Not for Publication in West’s Federal Reporter
United States Court of Appeals
For the First Circuit
_____________________
No. 11-2055
MAKHMUDBEK TAHIROVICH RADJABOV,
Petitioner,
v.
ERIC HOLDER JR., United States Attorney General,
Respondent.
______________________
PETITION FOR REVIEW OF AN ORDER
OF THE BOARD OF IMMIGRATION APPEALS
_______________________
Before
Boudin, Hawkins,* and Thompson,
Circuit Judges.
______________________
Saher Macarius, Philip H. Mantis, and Audrey Botros, on brief
for Petitioner.
Tony West, Assistant Attorney General, Civil Division,
Jennifer Paisner Williams, Senior Litigation Counsel, and Tiffany
L. Walters, Attorney, Civil Division, U.S. Department of Justice,
Office of Immigration Litigation, on brief for Respondent.
______________________
August 30, 2012
______________________
*
Of the Ninth Circuit, sitting by designation.

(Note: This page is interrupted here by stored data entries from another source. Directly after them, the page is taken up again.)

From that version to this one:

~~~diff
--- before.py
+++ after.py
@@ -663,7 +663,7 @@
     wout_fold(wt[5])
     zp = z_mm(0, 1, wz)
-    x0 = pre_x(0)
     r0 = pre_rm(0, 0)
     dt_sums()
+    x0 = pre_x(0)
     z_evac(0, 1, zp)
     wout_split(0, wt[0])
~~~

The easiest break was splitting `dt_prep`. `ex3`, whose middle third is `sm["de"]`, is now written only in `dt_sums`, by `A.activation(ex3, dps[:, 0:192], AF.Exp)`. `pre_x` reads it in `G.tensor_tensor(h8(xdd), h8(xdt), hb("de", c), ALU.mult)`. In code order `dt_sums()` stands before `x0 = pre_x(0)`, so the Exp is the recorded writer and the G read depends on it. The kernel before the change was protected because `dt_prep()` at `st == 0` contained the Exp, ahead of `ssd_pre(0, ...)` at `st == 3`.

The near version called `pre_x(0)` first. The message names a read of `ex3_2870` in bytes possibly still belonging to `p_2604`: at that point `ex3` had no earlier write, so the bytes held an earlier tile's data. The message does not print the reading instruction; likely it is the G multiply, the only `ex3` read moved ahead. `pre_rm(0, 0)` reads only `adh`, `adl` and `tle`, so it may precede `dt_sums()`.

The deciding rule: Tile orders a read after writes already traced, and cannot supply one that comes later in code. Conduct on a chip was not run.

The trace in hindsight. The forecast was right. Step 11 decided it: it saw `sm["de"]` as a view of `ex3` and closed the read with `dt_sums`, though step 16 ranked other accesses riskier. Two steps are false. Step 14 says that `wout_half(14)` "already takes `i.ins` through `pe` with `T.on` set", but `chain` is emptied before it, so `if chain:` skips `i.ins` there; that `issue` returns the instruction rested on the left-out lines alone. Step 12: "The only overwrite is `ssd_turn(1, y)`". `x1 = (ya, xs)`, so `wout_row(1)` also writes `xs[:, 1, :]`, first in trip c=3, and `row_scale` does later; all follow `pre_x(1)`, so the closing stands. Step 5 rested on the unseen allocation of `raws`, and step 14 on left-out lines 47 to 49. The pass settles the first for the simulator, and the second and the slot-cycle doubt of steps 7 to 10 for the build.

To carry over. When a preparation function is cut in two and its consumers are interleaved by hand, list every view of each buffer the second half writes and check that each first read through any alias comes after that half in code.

HAWKINS, Circuit Judge. Makhmudbek Tahirovich Radjabov
(“Radjabov”) seeks review of a final order from the Board of
Immigration Appeals (“BIA”) denying his application for asylum,
withholding of removal, and protection under the Convention Against
Torture (“CAT”). Radjabov alleges that he faces persecution and
torture in his native Tajikistan at the hands of Tajik nationalists
and the Tajik government because he is an ethnic Uzbek whose family
members participated in a 1997 Uzbek uprising. The BIA rejected
this contention, adopting in part the conclusions of the
Immigration Judge (“IJ”), holding that the incidents of abuse
Radjabov suffered were either not directed at him on a statutorily
protected ground, or were not shown to be the result of government
action or inaction.
This court has jurisdiction pursuant to section 242 of
the Immigration and Nationality Act (“INA”), 8 U.S.C. §
1252(a)(1)(4) (2006). Although the IJ’s and BIA’s analysis of the
case is troubling, under the stringent standard of review we employ
on such petitions, we deny relief.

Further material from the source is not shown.